Note that local_datetime
column values should be in YYYY-MM-DD format. (See the Date section of https://pecanproject.github.io/bety-documentation/dataentry/adding-trait-and-yield-data.html#detailed-csv-data-file-specifications (for Bulk Upload) or https://pecanproject.github.io/bety-documentation/dataentry/inserting-new-traits-via-the-api.html#schema-for-csv-data-files (for API upload).)
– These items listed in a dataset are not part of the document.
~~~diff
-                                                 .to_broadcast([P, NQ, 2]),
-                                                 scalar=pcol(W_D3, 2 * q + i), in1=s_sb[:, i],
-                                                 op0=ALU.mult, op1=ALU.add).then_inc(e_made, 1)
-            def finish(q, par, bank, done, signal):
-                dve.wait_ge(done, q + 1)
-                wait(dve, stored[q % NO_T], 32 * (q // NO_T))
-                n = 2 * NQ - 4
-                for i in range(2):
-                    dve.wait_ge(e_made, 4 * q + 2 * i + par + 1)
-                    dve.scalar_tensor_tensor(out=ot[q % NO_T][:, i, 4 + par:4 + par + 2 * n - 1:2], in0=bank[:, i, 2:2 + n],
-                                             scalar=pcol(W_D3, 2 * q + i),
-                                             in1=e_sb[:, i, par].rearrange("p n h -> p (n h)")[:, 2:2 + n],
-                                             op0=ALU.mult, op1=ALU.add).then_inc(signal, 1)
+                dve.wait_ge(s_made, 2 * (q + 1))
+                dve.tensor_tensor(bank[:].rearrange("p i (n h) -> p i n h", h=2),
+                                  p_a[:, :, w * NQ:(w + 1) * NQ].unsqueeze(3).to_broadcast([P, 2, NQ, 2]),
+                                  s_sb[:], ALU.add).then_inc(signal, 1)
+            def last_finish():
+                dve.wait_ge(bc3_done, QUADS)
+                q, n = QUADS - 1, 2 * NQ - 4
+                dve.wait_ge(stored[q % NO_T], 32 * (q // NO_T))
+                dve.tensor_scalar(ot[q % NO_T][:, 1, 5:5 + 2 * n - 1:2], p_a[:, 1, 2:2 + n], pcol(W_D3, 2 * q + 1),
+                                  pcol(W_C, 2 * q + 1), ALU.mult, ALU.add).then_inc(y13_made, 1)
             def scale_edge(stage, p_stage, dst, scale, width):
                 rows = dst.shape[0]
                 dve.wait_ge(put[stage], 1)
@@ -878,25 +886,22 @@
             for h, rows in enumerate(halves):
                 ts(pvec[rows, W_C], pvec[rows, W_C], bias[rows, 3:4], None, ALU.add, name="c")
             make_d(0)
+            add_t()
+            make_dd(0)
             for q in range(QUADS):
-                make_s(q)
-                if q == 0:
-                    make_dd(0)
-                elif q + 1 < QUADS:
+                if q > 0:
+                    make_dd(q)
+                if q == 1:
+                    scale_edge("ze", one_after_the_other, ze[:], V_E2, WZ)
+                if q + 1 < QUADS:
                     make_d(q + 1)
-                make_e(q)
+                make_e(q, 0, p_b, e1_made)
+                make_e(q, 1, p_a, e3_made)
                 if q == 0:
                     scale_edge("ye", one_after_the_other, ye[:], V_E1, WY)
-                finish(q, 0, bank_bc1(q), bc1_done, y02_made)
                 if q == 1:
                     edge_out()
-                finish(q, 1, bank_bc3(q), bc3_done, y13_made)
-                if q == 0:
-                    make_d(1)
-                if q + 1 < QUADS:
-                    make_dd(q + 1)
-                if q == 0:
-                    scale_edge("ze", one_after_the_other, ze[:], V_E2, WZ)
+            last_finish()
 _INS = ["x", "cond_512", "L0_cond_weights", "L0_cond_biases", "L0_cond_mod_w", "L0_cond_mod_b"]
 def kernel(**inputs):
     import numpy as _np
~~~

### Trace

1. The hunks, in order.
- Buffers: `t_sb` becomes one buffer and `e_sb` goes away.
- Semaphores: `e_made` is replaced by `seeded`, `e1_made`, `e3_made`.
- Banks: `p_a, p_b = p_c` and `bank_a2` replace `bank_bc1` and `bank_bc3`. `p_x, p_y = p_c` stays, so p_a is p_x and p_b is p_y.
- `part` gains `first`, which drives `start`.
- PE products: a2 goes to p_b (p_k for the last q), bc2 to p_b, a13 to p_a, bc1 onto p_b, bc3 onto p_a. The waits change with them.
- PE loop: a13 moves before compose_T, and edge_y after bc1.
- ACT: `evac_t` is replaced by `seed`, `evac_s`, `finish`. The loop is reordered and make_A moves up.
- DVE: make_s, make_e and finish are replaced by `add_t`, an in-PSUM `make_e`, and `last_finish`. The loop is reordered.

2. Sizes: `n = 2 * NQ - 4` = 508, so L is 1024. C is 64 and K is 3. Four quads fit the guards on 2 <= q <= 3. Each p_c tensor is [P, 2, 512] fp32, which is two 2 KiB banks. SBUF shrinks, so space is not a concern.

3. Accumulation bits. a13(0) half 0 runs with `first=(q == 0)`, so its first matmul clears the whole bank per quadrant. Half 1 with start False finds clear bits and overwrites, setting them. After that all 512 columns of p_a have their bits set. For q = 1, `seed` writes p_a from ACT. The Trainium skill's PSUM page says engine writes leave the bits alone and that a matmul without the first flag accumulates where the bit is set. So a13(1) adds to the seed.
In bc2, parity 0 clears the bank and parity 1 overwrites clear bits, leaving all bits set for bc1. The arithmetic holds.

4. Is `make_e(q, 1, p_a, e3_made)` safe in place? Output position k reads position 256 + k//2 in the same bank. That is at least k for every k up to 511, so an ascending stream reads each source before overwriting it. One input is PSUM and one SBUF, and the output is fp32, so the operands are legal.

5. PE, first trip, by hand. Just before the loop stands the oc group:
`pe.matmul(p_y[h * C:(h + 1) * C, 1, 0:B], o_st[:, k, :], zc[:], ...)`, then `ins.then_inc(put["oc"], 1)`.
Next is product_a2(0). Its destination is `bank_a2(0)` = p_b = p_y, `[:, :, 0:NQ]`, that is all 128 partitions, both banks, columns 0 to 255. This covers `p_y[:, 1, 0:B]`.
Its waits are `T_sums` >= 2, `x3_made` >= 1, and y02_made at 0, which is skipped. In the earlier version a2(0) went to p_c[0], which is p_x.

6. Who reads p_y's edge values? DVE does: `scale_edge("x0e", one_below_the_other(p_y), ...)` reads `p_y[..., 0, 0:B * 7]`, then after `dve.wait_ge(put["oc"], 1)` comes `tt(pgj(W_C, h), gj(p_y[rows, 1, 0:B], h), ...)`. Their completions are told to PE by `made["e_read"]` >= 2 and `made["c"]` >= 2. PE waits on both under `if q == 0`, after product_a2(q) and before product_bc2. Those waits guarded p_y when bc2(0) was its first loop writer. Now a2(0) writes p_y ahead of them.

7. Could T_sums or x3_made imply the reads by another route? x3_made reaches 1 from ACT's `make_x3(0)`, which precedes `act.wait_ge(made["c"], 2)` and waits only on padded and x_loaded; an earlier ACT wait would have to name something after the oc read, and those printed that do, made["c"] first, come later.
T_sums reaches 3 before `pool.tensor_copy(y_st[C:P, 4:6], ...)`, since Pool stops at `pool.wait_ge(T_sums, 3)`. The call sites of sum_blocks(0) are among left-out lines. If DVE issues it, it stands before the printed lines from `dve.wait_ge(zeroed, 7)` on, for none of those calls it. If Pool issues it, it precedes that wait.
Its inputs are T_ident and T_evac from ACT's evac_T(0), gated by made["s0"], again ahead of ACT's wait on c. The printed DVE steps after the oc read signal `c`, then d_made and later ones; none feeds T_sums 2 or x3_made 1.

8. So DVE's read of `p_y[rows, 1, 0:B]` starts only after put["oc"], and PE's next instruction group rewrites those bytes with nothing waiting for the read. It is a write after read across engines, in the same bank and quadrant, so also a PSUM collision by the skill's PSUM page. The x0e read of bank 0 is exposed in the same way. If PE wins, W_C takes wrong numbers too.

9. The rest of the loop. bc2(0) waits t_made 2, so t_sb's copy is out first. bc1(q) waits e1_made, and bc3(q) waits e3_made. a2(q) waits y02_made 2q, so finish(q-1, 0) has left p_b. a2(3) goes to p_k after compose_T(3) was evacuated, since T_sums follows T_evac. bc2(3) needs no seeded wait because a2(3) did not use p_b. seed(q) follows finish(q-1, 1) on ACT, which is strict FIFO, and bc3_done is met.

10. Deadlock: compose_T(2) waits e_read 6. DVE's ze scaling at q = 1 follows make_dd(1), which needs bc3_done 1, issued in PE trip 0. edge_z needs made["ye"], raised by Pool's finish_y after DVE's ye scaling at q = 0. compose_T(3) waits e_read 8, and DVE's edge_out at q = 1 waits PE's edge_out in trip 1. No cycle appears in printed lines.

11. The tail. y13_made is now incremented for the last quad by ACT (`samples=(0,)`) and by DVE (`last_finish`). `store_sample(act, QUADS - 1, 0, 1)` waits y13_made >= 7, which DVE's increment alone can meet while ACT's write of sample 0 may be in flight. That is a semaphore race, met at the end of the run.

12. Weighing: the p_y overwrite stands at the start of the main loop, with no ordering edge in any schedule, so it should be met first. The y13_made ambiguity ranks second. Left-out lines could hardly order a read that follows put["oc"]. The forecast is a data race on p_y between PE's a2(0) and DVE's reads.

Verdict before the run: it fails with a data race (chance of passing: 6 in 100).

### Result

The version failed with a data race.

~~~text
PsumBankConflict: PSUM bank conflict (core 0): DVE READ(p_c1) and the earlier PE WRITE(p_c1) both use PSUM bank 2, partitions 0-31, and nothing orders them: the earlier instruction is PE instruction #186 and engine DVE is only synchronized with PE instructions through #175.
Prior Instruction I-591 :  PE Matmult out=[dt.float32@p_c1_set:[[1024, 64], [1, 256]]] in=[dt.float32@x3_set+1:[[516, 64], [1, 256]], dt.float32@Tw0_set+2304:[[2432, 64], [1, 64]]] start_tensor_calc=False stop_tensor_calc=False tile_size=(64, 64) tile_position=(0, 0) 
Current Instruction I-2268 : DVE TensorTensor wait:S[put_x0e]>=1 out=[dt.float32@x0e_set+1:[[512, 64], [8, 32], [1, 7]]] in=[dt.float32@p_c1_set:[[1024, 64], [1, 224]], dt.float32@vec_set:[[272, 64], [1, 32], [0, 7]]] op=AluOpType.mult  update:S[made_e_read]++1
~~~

@gsrohde Thank you for pointing out, I've corrected that. I'm trying to upload, but I always encounter an error while using bulk upload: "Site is inconsistent with citation in these rows".
Fixed, for reference:
begin;
INSERT INTO citations_sites (citation_id, site_id)
SELECT c.id, s.id
FROM (select id from citations where author = 'Zeyu Zhang')
AS c CROSS JOIN
(select id from sites where sitename like 'MAC Field Scanner Season 6%')
AS s;
commit;
(From @ZongyangLi )
Zeyu from GWU successfully ran the leaf length pipeline from our laser data. The current output data are here: https://drive.google.com/open?id=143bCjxCv61Vf0uE60Z5clLUFQfhP2kox
In order to re-form it into a BETYdb friendly version, I made another example of output csv file here: https://docs.google.com/spreadsheets/d/1_h3xq_N8x9G35aji40KsJSZqnqmXAXKFYJz3_74cw4c/edit?usp=sharing
If this doesn't work, please let us know what's the best format for leaf length data. If this works for you, I will work with Zeyu together to get it finalize.